Task objective —
After finding the line with "if self.turn is" in the data below, set down exactly each line through the one with "for user in", inclusive, and stop there.

Data provided —
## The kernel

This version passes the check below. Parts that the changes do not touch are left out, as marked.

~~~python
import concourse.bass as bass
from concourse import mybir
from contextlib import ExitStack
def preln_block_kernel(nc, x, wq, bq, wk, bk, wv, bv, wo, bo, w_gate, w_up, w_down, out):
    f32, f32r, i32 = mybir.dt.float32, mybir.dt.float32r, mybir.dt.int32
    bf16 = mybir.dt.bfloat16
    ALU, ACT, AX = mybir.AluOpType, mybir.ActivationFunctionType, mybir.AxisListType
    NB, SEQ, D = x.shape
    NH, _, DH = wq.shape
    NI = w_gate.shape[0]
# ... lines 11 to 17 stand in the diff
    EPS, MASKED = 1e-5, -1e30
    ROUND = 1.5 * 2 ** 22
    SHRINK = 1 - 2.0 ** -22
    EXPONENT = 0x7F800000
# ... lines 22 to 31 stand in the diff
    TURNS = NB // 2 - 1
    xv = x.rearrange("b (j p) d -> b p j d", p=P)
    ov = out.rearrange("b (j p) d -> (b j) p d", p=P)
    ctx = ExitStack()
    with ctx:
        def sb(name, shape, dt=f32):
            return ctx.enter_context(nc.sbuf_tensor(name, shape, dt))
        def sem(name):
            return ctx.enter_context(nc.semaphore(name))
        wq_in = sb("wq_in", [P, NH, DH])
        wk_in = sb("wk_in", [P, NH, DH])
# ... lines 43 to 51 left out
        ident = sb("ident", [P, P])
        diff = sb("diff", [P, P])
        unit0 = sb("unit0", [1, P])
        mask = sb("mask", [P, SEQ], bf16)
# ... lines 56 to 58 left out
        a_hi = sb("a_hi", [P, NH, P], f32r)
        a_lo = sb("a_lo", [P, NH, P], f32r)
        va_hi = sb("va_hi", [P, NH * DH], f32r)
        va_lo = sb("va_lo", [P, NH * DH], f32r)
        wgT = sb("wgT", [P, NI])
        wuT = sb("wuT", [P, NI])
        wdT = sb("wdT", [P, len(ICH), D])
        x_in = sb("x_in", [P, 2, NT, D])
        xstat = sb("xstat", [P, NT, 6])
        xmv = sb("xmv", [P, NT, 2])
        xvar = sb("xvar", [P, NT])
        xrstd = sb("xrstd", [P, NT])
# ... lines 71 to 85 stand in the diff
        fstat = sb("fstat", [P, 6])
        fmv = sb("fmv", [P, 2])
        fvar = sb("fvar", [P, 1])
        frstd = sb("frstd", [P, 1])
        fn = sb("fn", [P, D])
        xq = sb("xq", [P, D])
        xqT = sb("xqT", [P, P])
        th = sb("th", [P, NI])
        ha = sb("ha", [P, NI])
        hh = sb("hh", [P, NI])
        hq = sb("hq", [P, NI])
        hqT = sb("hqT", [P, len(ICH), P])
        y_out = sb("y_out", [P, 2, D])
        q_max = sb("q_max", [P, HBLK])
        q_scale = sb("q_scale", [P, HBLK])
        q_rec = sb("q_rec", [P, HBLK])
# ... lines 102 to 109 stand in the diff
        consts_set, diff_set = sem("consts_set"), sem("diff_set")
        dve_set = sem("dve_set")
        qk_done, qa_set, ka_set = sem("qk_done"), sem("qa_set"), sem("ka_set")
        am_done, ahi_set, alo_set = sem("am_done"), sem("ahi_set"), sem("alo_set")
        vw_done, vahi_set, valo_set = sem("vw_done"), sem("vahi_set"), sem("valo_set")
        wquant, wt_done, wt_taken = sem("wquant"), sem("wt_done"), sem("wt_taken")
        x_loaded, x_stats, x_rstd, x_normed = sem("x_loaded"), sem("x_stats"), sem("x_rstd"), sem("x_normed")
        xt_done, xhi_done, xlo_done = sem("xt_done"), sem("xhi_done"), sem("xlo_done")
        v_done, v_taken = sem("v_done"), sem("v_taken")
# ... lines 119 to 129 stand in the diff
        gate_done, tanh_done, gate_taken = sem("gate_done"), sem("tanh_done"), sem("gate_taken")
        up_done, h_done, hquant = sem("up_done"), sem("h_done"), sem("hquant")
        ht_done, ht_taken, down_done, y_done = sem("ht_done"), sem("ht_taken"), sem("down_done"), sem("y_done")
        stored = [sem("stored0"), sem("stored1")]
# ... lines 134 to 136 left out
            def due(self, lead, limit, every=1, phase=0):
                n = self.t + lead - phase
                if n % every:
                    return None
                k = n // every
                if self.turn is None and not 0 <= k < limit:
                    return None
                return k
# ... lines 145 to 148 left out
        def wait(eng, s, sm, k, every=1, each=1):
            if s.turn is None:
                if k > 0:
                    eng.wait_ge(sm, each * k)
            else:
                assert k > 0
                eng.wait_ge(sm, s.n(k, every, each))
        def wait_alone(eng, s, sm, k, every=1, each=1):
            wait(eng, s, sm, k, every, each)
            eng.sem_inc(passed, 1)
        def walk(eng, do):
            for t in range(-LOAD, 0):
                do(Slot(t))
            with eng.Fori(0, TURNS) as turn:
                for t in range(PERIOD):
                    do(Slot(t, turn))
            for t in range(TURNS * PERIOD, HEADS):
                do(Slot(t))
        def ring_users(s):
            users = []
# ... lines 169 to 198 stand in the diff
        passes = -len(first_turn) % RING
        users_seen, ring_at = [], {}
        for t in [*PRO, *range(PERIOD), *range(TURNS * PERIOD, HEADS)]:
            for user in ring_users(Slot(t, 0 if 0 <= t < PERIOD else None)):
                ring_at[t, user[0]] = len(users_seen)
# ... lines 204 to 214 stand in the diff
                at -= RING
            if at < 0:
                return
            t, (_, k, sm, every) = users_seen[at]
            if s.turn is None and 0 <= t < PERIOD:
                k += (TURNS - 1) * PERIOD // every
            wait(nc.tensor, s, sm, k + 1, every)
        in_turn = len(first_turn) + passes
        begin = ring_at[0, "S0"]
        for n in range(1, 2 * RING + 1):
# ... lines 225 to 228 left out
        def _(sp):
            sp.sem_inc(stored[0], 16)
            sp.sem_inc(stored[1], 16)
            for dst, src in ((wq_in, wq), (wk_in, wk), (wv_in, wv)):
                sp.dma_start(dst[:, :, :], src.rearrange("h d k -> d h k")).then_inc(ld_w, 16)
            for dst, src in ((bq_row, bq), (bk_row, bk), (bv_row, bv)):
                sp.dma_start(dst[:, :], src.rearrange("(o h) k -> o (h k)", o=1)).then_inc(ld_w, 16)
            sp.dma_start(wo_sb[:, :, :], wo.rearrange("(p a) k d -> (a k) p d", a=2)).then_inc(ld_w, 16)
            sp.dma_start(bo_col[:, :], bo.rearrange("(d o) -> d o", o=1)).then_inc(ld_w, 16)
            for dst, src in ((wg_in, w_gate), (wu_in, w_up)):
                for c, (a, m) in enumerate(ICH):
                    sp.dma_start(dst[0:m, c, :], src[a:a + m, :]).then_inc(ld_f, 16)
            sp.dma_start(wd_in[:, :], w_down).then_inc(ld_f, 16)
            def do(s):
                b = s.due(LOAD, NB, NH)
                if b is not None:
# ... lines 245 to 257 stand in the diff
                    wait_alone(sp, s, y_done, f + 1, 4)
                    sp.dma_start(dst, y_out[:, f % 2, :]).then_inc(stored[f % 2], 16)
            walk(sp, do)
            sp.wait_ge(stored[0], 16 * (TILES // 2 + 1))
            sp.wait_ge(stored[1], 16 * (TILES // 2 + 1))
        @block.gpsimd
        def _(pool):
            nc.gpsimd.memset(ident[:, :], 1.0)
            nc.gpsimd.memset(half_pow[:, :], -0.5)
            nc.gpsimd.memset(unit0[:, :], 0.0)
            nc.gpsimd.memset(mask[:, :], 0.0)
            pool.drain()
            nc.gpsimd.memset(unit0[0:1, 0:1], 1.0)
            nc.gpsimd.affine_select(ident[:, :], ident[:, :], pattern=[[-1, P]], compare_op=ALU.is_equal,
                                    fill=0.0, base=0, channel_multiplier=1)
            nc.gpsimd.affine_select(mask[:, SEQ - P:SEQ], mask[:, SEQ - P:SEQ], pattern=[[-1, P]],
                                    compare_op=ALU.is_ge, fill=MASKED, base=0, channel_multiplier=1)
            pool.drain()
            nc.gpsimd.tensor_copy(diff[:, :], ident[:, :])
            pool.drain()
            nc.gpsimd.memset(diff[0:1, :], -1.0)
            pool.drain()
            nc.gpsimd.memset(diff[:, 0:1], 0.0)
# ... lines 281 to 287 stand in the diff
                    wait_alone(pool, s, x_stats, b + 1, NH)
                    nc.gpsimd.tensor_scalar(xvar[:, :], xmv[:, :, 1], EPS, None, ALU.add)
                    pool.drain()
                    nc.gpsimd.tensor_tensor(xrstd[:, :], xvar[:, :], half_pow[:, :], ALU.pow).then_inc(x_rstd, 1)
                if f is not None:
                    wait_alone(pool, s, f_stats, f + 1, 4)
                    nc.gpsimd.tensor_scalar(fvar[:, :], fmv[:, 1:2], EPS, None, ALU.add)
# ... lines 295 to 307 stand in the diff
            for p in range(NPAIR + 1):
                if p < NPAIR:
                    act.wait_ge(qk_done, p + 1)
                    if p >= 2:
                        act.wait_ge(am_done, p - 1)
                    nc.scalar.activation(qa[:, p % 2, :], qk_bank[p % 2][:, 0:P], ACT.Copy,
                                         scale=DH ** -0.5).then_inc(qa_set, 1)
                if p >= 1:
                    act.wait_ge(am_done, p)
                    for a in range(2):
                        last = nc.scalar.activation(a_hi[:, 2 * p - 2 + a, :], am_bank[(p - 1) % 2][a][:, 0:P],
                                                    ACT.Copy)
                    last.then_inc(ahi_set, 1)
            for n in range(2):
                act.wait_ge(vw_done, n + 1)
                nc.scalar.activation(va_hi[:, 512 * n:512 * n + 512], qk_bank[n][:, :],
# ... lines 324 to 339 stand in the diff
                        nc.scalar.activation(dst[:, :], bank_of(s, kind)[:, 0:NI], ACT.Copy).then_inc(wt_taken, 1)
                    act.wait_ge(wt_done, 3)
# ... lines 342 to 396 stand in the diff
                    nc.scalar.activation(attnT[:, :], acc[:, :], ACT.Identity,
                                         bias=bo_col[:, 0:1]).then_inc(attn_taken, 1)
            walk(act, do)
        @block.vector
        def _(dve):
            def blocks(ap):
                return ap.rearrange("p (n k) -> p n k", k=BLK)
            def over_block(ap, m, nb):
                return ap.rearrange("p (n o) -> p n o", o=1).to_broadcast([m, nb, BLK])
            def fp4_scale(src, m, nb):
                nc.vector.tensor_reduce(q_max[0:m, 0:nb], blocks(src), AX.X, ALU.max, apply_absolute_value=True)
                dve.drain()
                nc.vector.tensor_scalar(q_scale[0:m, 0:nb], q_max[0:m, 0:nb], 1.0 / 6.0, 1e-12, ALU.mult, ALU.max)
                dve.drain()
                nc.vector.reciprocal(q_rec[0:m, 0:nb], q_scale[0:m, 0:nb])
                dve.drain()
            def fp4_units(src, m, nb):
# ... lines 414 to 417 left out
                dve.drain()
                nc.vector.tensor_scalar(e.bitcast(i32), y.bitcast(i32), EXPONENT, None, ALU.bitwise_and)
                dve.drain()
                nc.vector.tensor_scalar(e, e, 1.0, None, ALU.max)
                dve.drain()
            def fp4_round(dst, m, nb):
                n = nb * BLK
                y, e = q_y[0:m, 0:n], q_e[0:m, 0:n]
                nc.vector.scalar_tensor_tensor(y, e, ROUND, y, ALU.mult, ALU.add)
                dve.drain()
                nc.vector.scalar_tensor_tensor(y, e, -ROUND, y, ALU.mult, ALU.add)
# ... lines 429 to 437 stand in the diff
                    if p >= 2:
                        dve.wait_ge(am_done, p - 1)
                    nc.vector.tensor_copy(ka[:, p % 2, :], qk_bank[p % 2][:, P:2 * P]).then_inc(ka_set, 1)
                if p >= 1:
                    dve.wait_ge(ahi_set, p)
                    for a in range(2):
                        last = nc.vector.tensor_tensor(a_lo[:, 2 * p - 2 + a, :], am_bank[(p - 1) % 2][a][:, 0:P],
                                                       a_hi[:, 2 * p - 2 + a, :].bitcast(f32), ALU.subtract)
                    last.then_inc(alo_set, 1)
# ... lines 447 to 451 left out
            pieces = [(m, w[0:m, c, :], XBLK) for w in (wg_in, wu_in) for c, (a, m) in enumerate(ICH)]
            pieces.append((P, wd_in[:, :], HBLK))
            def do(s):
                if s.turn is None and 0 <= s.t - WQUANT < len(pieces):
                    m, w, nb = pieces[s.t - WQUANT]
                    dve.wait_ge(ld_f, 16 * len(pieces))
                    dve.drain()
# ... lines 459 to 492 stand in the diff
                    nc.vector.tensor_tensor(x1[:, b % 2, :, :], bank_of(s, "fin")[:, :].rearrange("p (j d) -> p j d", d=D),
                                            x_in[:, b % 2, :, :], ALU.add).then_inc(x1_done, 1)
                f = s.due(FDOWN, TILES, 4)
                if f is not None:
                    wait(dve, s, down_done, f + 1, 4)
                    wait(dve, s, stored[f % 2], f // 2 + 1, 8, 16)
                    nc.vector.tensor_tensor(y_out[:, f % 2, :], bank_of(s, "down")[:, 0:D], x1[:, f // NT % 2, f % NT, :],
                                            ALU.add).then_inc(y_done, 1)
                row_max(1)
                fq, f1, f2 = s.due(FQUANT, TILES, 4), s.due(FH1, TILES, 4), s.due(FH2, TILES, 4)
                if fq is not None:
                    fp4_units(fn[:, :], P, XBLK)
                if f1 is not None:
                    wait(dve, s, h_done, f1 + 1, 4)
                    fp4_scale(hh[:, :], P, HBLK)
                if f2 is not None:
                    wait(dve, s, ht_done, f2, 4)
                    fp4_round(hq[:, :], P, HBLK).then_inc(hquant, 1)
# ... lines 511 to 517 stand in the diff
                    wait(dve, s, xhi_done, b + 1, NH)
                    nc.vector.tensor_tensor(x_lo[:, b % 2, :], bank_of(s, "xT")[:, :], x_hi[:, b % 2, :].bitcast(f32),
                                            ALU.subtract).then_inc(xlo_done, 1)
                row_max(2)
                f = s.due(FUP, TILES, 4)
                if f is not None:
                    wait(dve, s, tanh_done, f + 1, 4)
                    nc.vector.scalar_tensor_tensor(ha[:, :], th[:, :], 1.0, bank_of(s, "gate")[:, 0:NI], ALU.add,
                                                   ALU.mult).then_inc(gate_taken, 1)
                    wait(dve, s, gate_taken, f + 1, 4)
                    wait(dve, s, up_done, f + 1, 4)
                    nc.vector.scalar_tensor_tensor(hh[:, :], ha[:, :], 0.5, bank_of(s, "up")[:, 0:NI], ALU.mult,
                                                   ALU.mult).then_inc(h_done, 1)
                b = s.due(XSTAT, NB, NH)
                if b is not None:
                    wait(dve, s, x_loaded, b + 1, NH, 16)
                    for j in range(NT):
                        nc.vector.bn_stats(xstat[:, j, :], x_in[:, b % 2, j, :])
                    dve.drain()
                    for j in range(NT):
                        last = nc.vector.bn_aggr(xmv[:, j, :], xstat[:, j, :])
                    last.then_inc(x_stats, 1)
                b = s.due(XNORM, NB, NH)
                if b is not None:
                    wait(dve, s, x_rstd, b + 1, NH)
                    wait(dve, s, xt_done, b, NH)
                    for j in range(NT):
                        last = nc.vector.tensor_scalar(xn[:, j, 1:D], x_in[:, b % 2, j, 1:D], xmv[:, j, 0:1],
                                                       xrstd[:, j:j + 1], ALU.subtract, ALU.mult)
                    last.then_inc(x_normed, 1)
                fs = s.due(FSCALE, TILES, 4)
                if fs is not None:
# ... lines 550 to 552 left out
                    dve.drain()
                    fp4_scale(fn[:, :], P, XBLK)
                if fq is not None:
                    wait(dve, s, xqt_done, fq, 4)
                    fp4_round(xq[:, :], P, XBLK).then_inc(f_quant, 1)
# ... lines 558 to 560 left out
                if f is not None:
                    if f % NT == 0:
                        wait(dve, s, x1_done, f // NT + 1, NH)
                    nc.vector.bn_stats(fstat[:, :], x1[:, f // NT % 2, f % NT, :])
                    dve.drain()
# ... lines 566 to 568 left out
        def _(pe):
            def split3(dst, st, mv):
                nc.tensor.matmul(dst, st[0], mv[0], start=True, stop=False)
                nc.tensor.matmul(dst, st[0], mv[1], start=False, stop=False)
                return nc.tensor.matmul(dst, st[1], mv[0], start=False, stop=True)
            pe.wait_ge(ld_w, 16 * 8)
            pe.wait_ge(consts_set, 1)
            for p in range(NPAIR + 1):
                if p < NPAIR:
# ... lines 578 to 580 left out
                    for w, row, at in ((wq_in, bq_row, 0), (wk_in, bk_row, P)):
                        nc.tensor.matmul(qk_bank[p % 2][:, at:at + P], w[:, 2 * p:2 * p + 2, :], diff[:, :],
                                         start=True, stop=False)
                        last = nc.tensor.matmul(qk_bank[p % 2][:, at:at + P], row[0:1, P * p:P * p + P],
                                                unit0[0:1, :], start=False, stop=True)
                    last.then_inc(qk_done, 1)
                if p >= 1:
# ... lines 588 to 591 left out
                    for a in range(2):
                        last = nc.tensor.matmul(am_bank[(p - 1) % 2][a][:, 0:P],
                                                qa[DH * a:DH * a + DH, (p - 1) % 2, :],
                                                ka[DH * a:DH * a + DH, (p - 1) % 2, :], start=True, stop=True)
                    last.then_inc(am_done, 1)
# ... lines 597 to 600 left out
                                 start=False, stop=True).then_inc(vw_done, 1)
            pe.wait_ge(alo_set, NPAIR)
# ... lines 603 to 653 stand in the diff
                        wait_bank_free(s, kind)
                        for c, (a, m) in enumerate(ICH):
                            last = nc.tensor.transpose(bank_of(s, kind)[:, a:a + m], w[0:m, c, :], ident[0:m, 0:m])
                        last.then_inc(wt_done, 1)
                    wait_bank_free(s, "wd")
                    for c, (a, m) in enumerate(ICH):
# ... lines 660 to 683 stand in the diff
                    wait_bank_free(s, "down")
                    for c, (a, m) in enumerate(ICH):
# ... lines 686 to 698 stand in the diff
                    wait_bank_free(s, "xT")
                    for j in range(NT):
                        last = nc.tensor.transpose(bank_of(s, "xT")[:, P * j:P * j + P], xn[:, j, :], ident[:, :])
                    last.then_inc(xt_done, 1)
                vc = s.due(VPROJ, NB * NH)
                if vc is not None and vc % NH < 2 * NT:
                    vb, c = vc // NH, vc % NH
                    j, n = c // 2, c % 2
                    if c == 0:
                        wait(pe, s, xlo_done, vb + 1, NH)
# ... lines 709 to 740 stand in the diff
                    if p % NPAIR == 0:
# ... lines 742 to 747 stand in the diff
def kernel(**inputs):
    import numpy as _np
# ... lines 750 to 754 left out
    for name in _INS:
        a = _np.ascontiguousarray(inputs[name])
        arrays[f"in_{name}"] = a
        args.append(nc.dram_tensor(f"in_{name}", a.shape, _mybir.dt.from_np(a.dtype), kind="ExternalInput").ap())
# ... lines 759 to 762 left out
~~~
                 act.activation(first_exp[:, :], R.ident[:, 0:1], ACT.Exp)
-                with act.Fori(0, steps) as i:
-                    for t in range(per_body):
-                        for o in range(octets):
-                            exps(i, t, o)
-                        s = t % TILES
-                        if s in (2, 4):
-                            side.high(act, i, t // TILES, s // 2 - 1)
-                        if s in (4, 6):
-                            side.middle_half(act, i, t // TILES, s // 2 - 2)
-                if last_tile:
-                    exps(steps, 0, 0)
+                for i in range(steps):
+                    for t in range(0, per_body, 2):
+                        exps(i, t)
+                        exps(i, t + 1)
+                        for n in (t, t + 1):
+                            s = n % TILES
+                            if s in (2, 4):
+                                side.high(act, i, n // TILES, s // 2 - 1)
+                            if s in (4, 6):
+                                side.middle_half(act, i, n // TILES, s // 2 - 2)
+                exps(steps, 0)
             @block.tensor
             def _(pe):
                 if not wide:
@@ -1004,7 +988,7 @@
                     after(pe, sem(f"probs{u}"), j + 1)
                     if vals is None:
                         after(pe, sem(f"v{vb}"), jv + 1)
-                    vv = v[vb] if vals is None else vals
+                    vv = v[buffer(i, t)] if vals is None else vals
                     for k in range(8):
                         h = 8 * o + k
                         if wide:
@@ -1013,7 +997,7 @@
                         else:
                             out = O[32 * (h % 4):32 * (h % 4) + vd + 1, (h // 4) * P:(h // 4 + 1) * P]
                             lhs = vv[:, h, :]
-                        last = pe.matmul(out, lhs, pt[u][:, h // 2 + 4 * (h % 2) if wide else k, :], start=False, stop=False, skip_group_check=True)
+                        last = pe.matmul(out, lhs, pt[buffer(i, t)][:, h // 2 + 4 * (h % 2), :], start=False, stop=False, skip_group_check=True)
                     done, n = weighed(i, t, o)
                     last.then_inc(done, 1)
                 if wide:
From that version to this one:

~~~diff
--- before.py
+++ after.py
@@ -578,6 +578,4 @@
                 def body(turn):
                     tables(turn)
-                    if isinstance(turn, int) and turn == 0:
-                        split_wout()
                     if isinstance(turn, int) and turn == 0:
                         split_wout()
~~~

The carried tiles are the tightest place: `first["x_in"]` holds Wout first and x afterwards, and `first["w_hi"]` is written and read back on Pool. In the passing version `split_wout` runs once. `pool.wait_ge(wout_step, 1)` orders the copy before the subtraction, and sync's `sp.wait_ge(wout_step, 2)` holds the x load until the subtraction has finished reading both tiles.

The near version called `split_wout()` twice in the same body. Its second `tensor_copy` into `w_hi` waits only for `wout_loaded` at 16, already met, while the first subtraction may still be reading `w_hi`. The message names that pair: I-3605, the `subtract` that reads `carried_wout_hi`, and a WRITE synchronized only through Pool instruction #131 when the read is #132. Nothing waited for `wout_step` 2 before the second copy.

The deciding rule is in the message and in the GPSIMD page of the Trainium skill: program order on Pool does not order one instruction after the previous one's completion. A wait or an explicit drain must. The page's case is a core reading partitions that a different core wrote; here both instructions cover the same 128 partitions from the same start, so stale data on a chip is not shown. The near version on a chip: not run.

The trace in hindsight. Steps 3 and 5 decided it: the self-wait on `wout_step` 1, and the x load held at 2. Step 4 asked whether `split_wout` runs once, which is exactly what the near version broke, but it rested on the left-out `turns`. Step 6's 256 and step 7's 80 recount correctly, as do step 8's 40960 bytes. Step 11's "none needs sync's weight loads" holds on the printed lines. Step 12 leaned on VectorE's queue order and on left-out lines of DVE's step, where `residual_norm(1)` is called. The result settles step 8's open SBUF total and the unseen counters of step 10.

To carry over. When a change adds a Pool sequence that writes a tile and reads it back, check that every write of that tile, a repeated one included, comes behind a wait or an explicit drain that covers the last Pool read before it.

Exercise result —
                if self.turn is None and not 0 <= k < limit:
                    return None
                return k
# ... lines 145 to 148 left out
        def wait(eng, s, sm, k, every=1, each=1):
            if s.turn is None:
                if k > 0:
                    eng.wait_ge(sm, each * k)
            else:
                assert k > 0
                eng.wait_ge(sm, s.n(k, every, each))
        def wait_alone(eng, s, sm, k, every=1, each=1):
            wait(eng, s, sm, k, every, each)
            eng.sem_inc(passed, 1)
        def walk(eng, do):
            for t in range(-LOAD, 0):
                do(Slot(t))
            with eng.Fori(0, TURNS) as turn:
                for t in range(PERIOD):
                    do(Slot(t, turn))
            for t in range(TURNS * PERIOD, HEADS):
                do(Slot(t))
        def ring_users(s):
            users = []
# ... lines 169 to 198 stand in the diff
        passes = -len(first_turn) % RING
        users_seen, ring_at = [], {}
        for t in [*PRO, *range(PERIOD), *range(TURNS * PERIOD, HEADS)]:
            for user in ring_users(Slot(t, 0 if 0 <= t < PERIOD else None)):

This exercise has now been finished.